*EXERCISE AIM*: Copy each line below that contains "slice".

*EXTRACTED DATA*:
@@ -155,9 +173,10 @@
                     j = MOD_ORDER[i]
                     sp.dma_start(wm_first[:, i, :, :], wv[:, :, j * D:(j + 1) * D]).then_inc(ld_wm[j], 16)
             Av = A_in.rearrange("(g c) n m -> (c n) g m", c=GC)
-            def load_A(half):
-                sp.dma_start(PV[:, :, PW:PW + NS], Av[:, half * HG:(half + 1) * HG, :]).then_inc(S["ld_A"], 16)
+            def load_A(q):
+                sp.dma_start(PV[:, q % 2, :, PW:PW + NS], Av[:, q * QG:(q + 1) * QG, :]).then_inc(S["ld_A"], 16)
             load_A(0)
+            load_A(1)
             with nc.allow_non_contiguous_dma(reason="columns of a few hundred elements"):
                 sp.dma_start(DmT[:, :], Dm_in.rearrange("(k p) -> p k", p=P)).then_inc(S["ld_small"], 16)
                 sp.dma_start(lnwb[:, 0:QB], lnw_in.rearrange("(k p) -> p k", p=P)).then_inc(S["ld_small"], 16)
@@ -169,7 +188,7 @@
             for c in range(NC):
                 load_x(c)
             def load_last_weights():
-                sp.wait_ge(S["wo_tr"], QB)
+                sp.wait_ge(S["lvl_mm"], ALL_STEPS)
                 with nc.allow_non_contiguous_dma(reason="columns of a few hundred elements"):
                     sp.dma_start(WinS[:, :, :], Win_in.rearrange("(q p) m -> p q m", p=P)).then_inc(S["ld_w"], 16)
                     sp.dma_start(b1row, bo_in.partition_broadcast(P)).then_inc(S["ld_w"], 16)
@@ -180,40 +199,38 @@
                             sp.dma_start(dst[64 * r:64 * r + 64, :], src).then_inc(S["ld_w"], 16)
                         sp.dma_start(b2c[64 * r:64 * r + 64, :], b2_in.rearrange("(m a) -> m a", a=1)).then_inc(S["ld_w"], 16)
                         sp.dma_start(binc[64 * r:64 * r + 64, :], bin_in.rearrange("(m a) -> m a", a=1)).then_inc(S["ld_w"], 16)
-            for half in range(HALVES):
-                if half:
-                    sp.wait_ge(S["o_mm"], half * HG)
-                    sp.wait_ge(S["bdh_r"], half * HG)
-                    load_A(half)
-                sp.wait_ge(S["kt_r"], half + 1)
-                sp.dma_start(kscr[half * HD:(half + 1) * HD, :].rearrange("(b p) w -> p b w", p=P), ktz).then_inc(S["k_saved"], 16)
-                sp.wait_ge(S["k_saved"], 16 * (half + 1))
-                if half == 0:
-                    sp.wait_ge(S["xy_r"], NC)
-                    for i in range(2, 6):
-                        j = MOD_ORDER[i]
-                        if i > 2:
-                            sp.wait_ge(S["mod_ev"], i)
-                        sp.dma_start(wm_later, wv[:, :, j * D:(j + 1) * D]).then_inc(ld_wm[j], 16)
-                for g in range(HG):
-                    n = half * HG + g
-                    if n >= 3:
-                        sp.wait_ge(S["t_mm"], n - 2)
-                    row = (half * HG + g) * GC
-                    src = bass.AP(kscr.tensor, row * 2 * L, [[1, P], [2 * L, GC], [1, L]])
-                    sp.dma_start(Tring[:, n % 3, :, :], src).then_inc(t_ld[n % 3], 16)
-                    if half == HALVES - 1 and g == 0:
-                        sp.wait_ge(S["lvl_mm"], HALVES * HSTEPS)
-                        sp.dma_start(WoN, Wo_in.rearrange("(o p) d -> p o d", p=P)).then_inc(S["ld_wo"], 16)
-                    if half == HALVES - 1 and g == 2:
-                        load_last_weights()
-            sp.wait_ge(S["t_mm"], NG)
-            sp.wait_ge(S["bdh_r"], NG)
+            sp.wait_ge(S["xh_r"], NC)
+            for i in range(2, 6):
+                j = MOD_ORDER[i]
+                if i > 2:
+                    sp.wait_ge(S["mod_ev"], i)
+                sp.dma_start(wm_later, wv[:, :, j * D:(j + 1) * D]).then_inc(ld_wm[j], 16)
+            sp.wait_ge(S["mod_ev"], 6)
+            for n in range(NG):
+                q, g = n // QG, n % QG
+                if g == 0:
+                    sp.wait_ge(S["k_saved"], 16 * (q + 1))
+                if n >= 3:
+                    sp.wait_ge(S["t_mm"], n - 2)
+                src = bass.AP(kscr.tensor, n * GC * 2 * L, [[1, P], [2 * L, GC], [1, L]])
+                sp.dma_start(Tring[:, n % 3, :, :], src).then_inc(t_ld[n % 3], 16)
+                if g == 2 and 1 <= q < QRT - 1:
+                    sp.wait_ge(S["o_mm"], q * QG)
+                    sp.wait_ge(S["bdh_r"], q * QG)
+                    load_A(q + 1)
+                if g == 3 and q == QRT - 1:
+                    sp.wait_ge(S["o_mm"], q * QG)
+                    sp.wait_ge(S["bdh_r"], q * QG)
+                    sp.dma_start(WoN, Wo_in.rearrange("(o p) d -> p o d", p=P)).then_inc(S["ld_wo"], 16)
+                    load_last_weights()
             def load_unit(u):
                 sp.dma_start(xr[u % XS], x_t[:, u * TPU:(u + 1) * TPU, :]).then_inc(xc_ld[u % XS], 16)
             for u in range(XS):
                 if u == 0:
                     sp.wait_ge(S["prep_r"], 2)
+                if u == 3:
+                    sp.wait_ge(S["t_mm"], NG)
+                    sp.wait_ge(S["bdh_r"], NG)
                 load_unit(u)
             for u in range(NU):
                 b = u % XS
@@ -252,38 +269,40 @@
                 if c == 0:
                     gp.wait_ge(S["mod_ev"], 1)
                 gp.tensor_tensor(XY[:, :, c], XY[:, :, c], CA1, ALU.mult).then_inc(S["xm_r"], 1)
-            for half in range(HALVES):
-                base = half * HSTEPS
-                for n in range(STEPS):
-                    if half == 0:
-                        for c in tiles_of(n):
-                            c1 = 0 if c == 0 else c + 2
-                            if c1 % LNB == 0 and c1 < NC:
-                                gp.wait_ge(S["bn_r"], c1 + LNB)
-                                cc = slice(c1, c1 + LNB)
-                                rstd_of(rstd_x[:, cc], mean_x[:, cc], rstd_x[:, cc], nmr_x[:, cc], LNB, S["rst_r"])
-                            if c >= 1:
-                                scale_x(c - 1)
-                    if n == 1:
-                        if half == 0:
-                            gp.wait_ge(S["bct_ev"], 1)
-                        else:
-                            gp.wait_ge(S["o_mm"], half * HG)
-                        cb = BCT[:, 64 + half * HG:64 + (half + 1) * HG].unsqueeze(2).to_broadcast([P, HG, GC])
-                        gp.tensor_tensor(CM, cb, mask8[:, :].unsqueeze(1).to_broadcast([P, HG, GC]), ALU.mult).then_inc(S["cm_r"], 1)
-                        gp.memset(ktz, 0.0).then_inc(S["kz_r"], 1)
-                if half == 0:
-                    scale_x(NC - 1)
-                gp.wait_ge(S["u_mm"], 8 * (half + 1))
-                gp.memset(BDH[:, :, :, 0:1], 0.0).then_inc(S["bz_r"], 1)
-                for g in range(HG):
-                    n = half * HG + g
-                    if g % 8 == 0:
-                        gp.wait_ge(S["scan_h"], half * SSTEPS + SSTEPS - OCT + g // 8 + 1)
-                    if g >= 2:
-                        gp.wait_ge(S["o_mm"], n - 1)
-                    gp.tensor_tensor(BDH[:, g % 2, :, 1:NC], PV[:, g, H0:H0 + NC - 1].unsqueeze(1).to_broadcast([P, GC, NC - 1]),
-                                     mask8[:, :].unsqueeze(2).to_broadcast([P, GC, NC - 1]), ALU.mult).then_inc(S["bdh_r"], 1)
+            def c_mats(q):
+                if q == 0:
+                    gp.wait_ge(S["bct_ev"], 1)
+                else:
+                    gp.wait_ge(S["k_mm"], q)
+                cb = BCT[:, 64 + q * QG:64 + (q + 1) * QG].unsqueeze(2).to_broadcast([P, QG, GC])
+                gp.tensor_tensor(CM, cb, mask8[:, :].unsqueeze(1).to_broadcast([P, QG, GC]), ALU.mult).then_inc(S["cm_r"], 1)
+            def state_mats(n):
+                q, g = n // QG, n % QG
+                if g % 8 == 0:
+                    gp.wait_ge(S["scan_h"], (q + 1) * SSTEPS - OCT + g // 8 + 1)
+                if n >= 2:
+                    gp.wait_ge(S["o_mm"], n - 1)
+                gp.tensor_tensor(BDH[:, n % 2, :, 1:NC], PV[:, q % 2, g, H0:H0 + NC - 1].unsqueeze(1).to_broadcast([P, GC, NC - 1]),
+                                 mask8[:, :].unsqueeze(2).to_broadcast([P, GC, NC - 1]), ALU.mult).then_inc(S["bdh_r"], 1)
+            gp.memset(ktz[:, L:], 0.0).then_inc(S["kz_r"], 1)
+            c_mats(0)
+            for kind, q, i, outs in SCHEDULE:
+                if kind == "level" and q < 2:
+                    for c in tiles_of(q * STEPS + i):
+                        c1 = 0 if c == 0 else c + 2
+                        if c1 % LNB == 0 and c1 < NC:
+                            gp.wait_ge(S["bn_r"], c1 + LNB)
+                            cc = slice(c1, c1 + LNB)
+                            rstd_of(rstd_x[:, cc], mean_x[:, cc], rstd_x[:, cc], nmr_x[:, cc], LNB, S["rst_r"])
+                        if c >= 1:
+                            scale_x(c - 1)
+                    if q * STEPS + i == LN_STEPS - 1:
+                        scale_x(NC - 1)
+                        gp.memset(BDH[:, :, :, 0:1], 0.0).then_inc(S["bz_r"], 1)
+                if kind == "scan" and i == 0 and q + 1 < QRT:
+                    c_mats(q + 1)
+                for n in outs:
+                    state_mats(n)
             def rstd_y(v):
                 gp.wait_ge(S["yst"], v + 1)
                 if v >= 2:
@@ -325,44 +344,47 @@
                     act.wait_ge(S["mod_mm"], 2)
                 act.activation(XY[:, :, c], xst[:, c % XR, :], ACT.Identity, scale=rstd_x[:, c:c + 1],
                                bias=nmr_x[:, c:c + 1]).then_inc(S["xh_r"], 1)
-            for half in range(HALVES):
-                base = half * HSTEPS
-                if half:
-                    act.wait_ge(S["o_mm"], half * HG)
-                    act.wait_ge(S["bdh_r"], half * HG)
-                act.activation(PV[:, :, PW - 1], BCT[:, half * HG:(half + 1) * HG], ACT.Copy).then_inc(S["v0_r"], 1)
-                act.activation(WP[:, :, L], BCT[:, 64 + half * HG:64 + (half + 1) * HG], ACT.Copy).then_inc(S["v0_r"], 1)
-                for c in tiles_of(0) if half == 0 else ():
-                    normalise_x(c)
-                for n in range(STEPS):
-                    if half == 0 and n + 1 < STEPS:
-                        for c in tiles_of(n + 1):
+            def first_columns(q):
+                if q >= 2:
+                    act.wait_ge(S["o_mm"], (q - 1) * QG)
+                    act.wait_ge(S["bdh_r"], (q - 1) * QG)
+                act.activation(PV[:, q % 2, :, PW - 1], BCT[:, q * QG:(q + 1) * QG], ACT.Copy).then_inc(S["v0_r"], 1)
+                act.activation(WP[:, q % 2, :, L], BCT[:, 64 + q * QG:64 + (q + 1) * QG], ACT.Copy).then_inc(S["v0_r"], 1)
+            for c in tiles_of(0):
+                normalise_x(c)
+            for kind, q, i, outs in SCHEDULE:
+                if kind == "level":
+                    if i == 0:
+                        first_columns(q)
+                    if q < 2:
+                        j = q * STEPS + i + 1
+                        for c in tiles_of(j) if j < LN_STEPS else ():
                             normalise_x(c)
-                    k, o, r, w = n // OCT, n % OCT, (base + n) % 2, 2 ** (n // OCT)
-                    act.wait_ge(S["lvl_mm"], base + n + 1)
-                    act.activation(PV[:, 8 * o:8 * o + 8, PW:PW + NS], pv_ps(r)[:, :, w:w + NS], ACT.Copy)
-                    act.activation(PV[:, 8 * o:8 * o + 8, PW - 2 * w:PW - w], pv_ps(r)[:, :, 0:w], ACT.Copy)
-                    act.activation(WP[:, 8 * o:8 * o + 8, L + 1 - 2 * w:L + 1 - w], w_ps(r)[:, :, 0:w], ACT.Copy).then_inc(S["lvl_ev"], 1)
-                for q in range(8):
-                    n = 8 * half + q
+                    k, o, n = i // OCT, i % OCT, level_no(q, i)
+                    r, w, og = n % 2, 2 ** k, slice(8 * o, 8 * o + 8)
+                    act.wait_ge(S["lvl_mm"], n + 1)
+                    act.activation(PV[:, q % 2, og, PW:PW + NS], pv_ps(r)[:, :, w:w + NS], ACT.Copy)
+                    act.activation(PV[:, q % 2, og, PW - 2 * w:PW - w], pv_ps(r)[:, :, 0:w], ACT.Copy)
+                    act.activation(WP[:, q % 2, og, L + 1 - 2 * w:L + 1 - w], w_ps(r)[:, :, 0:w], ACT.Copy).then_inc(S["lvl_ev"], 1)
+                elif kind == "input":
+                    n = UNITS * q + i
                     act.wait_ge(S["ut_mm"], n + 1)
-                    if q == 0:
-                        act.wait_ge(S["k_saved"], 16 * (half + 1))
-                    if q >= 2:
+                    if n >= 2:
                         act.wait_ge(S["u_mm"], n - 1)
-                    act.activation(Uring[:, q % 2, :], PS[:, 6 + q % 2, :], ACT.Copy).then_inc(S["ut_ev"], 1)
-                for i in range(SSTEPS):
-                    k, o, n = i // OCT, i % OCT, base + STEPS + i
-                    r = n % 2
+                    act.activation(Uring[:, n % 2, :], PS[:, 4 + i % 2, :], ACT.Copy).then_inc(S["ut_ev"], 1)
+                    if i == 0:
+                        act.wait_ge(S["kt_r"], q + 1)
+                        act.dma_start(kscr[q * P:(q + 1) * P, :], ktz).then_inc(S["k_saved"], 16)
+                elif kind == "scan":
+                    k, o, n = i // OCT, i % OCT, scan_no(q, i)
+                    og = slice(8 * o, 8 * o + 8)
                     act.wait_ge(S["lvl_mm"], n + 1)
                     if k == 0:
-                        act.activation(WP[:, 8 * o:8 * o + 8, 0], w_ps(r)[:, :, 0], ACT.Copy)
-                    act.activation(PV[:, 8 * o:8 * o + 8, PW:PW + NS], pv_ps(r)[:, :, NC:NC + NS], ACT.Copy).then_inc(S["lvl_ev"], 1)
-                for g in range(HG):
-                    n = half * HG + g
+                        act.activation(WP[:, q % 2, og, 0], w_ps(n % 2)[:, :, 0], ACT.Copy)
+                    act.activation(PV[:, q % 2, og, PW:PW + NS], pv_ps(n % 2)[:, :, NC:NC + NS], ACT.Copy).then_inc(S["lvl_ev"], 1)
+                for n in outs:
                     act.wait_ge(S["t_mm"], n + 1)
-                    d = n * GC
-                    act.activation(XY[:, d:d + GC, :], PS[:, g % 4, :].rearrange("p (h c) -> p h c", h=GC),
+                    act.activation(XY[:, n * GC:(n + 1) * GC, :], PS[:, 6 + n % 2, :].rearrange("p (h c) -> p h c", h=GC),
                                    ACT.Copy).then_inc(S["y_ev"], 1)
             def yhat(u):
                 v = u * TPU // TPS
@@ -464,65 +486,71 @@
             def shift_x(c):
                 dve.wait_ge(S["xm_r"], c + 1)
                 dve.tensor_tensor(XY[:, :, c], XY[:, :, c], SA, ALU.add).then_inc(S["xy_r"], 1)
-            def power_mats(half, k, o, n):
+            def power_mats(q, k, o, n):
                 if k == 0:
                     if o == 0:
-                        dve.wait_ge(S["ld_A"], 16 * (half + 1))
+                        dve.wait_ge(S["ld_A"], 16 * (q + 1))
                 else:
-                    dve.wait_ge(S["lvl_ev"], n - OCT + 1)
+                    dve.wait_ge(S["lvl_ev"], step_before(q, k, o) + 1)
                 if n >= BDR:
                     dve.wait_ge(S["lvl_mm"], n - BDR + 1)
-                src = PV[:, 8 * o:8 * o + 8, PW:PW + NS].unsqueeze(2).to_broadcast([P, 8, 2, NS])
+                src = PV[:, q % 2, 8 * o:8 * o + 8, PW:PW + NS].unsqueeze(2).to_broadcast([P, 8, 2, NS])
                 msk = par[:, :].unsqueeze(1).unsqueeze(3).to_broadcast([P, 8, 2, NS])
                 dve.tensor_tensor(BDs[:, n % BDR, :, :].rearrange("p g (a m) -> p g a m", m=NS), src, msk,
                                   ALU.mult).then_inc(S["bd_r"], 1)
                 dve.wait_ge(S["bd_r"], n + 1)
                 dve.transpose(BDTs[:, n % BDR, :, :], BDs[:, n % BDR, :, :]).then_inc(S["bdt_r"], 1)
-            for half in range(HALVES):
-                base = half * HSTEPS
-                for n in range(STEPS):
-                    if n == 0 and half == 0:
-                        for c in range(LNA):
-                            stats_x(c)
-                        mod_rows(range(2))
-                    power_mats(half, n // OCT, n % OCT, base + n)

*ANSWER TO THIS TASK*:
-                                cc = slice(c1, c1 + LNB)
+                            cc = slice(c1, c1 + LNB)
+                    r, w, og = n % 2, 2 ** k, slice(8 * o, 8 * o + 8)
+                    og = slice(8 * o, 8 * o + 8)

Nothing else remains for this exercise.